» **RECORDS SUPPLIED**
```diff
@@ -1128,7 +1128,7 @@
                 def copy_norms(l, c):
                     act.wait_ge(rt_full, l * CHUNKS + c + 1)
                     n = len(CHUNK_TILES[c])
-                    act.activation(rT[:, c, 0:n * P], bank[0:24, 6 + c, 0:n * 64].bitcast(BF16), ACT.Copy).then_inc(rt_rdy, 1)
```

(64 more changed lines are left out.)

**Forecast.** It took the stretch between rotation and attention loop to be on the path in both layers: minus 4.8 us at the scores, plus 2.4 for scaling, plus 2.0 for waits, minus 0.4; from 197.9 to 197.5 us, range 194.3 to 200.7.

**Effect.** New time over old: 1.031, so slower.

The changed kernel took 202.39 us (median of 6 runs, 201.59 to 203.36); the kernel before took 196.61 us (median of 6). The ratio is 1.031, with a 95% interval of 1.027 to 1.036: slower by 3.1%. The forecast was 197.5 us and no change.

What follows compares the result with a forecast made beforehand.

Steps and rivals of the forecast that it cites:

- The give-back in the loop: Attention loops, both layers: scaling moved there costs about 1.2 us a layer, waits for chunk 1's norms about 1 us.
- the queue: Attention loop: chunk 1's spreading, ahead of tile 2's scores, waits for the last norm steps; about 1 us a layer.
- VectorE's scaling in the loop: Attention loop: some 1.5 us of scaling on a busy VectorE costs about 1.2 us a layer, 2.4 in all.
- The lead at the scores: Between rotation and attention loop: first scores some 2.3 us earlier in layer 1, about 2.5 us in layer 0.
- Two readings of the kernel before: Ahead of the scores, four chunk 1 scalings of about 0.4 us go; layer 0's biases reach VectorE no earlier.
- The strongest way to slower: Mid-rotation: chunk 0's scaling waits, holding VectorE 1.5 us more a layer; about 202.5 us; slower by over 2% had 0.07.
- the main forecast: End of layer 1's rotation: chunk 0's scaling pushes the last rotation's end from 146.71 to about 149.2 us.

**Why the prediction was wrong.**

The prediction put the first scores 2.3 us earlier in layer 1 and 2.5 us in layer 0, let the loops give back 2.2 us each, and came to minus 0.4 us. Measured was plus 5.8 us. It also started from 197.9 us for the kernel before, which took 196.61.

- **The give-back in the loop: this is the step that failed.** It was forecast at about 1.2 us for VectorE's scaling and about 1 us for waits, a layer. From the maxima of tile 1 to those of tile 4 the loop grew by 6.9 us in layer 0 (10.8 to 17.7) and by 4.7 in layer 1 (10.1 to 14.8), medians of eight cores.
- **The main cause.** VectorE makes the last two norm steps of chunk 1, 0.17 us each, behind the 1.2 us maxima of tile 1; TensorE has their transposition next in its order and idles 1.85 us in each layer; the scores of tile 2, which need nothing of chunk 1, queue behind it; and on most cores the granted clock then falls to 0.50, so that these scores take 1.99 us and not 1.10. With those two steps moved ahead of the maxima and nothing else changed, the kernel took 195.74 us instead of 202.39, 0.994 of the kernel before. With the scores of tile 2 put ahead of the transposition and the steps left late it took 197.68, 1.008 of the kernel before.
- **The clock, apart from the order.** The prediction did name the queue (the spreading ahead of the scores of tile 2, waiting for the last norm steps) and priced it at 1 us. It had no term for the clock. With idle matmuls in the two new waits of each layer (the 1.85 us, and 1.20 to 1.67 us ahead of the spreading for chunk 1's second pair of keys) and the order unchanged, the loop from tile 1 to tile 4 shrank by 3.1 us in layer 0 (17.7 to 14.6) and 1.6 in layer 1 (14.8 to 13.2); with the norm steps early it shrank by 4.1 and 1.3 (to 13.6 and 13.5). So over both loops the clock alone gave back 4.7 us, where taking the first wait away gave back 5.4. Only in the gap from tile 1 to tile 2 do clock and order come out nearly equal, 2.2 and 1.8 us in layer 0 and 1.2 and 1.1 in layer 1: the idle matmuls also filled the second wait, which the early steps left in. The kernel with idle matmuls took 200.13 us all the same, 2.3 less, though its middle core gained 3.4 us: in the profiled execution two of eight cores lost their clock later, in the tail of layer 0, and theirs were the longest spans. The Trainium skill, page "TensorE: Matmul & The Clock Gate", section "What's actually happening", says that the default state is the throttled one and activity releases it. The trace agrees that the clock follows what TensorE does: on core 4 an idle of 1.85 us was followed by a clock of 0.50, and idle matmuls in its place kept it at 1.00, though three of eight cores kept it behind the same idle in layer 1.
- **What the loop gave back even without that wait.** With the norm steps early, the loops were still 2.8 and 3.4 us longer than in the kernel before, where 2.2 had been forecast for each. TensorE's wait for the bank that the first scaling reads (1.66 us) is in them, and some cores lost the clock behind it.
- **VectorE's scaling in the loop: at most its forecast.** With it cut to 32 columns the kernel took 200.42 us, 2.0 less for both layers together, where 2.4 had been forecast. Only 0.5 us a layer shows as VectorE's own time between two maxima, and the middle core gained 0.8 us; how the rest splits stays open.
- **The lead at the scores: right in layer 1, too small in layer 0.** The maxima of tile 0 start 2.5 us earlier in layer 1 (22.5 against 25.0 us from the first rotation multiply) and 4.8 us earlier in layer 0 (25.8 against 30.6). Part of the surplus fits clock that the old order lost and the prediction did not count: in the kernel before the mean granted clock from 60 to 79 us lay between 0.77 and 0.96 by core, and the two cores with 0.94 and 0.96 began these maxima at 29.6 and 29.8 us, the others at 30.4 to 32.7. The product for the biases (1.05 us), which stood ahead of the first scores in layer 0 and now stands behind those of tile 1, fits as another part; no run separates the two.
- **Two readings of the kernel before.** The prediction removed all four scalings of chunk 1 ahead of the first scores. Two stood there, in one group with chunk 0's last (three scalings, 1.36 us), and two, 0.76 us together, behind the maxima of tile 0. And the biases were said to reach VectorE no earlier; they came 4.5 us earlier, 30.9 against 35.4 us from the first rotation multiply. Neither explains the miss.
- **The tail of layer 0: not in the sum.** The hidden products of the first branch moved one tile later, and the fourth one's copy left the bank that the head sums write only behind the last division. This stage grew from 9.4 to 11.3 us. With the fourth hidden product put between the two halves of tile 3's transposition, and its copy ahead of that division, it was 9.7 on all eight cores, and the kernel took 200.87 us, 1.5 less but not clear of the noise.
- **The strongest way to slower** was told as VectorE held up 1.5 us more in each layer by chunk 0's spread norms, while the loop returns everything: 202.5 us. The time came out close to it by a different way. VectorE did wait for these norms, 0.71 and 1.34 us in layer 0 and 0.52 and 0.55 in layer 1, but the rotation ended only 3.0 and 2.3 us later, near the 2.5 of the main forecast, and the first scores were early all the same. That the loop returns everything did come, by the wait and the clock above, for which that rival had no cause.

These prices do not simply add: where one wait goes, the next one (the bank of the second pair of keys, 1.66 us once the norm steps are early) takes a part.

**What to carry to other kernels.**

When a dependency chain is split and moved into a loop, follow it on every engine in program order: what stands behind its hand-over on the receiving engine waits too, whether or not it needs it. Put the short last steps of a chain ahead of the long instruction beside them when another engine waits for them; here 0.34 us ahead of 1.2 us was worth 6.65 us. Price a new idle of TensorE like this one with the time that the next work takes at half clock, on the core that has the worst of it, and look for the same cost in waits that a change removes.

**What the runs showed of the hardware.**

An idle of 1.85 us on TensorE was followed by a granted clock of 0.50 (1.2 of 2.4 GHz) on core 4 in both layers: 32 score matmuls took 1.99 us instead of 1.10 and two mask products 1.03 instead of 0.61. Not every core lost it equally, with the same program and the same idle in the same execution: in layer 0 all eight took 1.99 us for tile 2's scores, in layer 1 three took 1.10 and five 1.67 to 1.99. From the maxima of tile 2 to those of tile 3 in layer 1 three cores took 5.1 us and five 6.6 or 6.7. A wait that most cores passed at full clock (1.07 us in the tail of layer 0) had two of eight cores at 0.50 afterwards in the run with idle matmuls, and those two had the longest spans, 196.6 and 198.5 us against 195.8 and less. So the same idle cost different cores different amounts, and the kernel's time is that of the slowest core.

» **WHAT THE EXERCISE ASKS**
Working from the data above, extract solely the lines from the one containing "The changed kernel" through the one containing "What follows compares", exactly as they appear, both included.

» **EXPECTED ANSWER**
The changed kernel took 202.39 us (median of 6 runs, 201.59 to 203.36); the kernel before took 196.61 us (median of 6). The ratio is 1.031, with a 95% interval of 1.027 to 1.036: slower by 3.1%. The forecast was 197.5 us and no change.

What follows compares the result with a forecast made beforehand.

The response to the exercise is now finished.